BEGIN Entries shown
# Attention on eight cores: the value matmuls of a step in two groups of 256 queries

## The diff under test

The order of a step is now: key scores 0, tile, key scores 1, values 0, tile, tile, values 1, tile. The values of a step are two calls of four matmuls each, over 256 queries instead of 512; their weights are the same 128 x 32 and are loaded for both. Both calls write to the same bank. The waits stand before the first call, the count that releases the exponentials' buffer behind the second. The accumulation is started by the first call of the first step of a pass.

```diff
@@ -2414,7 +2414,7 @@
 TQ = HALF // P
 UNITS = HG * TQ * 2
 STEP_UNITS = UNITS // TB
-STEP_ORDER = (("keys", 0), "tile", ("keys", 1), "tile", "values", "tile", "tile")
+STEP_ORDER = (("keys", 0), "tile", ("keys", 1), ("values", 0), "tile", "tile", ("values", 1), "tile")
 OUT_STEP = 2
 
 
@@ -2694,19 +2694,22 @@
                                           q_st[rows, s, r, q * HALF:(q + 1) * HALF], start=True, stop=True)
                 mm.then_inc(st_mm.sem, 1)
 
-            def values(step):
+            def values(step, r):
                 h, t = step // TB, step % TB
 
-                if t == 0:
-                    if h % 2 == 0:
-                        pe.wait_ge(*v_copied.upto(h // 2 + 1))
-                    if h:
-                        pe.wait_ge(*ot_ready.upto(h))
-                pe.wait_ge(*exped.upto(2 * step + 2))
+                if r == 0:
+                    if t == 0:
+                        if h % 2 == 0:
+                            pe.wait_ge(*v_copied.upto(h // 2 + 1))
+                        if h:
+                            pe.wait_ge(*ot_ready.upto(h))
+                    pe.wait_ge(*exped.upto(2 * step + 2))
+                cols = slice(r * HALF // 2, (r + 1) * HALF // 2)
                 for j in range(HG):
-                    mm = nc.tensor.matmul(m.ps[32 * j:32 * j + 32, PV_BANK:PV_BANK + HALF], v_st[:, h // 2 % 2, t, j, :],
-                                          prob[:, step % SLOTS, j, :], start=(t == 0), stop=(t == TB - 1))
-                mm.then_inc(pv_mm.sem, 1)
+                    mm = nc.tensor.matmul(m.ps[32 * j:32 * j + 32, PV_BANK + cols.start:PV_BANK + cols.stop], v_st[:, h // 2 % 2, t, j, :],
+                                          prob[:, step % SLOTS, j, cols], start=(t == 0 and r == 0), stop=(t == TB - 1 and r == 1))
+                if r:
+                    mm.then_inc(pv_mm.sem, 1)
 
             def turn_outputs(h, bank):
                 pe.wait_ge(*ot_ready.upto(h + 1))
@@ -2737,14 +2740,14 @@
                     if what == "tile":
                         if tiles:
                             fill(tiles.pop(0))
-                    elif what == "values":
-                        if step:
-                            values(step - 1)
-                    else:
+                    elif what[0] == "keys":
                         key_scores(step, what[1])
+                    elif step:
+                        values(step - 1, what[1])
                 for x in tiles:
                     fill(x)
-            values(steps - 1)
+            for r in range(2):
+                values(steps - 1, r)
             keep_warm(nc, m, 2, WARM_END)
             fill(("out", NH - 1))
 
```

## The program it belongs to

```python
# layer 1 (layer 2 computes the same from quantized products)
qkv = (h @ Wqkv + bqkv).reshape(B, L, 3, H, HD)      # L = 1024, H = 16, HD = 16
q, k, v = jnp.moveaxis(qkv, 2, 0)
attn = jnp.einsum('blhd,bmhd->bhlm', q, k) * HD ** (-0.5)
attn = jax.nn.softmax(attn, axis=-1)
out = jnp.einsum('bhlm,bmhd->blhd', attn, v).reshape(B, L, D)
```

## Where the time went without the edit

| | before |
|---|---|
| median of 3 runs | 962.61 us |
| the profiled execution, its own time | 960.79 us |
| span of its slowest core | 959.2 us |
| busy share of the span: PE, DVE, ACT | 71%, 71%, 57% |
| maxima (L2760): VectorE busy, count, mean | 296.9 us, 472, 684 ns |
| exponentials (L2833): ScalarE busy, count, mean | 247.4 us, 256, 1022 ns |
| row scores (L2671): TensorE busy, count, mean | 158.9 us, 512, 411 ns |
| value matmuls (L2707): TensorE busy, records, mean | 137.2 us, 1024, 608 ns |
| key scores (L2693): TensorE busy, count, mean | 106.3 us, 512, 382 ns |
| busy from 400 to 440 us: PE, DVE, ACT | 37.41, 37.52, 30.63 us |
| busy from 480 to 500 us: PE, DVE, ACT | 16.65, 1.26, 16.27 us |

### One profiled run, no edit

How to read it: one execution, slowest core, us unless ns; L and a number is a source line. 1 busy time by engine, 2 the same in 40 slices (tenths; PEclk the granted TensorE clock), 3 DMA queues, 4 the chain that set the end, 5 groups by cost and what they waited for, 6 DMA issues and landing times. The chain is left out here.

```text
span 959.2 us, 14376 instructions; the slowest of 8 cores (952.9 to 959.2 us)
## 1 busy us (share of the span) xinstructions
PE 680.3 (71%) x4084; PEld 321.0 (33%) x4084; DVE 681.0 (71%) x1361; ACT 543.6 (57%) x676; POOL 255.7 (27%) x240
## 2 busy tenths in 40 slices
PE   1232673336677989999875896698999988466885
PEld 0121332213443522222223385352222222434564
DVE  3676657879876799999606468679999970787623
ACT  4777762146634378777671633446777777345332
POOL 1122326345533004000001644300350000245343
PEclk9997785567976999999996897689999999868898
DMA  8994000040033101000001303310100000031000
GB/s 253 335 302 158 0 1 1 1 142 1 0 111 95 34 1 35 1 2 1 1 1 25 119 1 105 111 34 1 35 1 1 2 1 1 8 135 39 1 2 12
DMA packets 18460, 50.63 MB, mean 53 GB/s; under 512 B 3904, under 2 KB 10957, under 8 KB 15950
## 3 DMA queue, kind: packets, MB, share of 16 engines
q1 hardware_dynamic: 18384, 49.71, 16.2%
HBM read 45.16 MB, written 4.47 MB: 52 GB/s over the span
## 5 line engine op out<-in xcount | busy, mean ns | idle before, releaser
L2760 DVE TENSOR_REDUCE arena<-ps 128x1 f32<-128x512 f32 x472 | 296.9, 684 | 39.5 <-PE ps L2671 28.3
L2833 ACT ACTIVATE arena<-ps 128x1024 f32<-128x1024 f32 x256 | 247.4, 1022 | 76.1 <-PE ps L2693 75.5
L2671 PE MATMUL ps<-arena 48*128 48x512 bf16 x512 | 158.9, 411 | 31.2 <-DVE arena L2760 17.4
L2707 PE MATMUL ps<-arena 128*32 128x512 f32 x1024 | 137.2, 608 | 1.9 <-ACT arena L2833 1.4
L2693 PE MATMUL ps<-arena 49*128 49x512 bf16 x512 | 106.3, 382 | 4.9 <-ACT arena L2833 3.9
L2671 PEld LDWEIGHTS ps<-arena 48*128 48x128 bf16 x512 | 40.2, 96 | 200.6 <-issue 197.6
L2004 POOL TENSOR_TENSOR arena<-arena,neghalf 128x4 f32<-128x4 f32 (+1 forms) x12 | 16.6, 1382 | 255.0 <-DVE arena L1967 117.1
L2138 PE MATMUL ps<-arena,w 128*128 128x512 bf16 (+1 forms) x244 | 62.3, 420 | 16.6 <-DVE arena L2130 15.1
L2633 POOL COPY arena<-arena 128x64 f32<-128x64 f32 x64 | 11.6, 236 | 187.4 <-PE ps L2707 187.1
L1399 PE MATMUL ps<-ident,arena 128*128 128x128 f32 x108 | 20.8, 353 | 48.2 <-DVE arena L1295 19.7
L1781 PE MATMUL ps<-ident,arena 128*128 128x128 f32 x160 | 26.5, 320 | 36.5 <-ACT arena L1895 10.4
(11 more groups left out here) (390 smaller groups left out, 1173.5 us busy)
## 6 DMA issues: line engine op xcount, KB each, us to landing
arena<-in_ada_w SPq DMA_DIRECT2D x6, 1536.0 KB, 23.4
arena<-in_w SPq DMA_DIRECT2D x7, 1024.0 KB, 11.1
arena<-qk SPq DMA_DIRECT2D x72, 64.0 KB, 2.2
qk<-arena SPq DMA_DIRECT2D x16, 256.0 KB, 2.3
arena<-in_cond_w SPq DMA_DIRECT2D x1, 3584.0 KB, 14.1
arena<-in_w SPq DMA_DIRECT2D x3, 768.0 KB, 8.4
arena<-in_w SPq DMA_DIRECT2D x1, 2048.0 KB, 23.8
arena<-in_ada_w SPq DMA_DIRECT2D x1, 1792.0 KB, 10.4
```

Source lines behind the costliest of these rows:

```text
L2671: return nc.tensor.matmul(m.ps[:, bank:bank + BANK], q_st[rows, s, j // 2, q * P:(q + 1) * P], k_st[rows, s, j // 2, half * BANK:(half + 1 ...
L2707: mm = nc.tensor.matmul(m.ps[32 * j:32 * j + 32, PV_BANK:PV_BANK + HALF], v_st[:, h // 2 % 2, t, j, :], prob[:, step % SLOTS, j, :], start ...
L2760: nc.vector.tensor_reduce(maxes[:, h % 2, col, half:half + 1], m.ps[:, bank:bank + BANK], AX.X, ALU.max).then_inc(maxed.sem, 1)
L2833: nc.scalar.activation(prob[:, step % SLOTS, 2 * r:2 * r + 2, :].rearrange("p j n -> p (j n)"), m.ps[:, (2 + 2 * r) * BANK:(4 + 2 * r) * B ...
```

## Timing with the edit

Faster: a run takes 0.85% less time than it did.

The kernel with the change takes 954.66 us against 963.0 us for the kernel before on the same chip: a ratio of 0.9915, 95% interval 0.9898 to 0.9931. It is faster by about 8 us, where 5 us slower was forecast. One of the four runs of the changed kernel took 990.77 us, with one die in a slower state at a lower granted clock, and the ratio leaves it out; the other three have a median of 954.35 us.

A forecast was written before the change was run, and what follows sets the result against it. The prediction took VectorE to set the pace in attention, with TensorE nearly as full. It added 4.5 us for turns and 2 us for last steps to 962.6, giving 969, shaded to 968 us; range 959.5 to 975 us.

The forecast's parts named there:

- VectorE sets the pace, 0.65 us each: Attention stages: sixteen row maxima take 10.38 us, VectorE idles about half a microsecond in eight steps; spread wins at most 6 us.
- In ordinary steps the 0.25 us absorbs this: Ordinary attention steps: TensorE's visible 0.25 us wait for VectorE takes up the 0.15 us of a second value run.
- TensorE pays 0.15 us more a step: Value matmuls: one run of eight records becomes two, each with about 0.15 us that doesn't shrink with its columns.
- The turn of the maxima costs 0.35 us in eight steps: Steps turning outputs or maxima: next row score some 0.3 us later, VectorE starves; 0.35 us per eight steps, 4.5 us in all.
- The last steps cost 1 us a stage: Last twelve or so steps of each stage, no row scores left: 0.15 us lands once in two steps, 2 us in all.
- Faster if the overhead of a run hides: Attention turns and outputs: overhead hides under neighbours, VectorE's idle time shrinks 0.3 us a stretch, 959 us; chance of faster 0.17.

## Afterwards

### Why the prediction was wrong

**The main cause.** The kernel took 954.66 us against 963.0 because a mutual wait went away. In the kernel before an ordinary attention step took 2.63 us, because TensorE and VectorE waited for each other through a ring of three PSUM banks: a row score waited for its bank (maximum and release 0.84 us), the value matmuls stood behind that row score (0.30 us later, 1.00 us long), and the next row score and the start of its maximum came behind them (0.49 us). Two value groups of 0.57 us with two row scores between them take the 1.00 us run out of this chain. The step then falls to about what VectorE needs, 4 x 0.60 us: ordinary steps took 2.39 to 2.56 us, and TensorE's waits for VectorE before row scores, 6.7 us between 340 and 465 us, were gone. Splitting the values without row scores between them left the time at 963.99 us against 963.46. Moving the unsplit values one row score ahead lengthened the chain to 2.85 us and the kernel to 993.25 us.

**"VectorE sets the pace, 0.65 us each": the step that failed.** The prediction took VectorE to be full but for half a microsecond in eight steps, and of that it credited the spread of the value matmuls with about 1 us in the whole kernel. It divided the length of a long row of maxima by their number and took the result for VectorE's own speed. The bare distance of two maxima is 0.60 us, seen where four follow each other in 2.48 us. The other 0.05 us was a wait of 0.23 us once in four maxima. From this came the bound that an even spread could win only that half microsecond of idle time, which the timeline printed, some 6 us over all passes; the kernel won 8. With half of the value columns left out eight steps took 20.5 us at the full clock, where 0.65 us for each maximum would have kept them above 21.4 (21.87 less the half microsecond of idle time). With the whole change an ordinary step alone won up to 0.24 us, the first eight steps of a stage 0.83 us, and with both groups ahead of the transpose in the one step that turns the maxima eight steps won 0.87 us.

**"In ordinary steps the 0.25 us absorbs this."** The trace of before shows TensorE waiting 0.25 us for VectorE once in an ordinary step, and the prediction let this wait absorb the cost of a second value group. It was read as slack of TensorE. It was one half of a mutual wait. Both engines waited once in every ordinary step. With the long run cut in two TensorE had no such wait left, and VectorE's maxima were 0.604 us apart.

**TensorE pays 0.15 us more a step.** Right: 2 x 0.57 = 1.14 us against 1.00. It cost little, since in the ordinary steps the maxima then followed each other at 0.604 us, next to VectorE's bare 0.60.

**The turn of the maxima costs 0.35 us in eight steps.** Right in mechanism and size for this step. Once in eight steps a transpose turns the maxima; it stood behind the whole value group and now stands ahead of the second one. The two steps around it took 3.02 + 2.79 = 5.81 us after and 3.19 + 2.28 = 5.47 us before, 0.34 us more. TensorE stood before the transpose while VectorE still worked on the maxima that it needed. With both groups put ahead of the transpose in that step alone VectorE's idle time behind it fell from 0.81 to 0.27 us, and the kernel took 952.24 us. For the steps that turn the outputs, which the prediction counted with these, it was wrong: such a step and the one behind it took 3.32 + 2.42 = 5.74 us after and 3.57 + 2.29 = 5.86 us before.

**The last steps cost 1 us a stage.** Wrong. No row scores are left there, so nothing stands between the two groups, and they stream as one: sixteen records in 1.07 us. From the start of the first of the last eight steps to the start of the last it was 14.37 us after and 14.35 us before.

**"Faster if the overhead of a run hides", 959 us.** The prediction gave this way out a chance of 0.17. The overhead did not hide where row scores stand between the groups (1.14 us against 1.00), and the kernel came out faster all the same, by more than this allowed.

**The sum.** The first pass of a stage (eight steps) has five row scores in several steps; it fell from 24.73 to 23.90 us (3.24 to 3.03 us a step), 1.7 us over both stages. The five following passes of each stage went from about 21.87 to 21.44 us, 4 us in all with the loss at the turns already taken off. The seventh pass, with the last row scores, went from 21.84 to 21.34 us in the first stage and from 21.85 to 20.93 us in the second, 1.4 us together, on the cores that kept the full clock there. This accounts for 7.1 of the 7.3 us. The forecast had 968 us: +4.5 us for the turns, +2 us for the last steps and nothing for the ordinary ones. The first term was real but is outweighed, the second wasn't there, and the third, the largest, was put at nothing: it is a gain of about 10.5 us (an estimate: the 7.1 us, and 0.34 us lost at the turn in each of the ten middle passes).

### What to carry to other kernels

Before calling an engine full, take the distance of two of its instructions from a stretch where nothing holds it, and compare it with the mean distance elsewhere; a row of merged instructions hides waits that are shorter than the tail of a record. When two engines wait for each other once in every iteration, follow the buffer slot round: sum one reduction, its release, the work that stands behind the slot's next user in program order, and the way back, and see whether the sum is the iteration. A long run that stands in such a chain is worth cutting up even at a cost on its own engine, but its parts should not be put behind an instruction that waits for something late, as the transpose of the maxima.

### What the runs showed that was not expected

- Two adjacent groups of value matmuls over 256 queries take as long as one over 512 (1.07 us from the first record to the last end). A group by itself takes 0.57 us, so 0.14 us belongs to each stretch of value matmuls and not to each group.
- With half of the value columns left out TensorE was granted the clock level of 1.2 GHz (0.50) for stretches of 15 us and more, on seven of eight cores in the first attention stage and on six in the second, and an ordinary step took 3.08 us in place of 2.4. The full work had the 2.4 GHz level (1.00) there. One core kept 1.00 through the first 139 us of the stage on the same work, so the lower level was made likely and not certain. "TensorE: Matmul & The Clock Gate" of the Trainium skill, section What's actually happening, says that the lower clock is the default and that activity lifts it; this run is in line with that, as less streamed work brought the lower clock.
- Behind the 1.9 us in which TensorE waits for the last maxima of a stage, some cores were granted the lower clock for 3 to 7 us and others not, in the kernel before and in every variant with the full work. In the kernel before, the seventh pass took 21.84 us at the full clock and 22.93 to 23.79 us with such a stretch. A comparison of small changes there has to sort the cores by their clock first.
END Entries shown
## Exercise directions:
Please transcribe exactly the lines above from the line that has "Faster: a run" up to and including the line that has "- In ordinary"; no other line belongs in the answer.

## Task solution:
Faster: a run takes 0.85% less time than it did.

The kernel with the change takes 954.66 us against 963.0 us for the kernel before on the same chip: a ratio of 0.9915, 95% interval 0.9898 to 0.9931. It is faster by about 8 us, where 5 us slower was forecast. One of the four runs of the changed kernel took 990.77 us, with one die in a slower state at a lower granted clock, and the ratio leaves it out; the other three have a median of 954.35 us.

A forecast was written before the change was run, and what follows sets the result against it. The prediction took VectorE to set the pace in attention, with TensorE nearly as full. It added 4.5 us for turns and 2 us for last steps to 962.6, giving 969, shaded to 968 us; range 959.5 to 975 us.

The forecast's parts named there:

- VectorE sets the pace, 0.65 us each: Attention stages: sixteen row maxima take 10.38 us, VectorE idles about half a microsecond in eight steps; spread wins at most 6 us.
- In ordinary steps the 0.25 us absorbs this: Ordinary attention steps: TensorE's visible 0.25 us wait for VectorE takes up the 0.15 us of a second value run.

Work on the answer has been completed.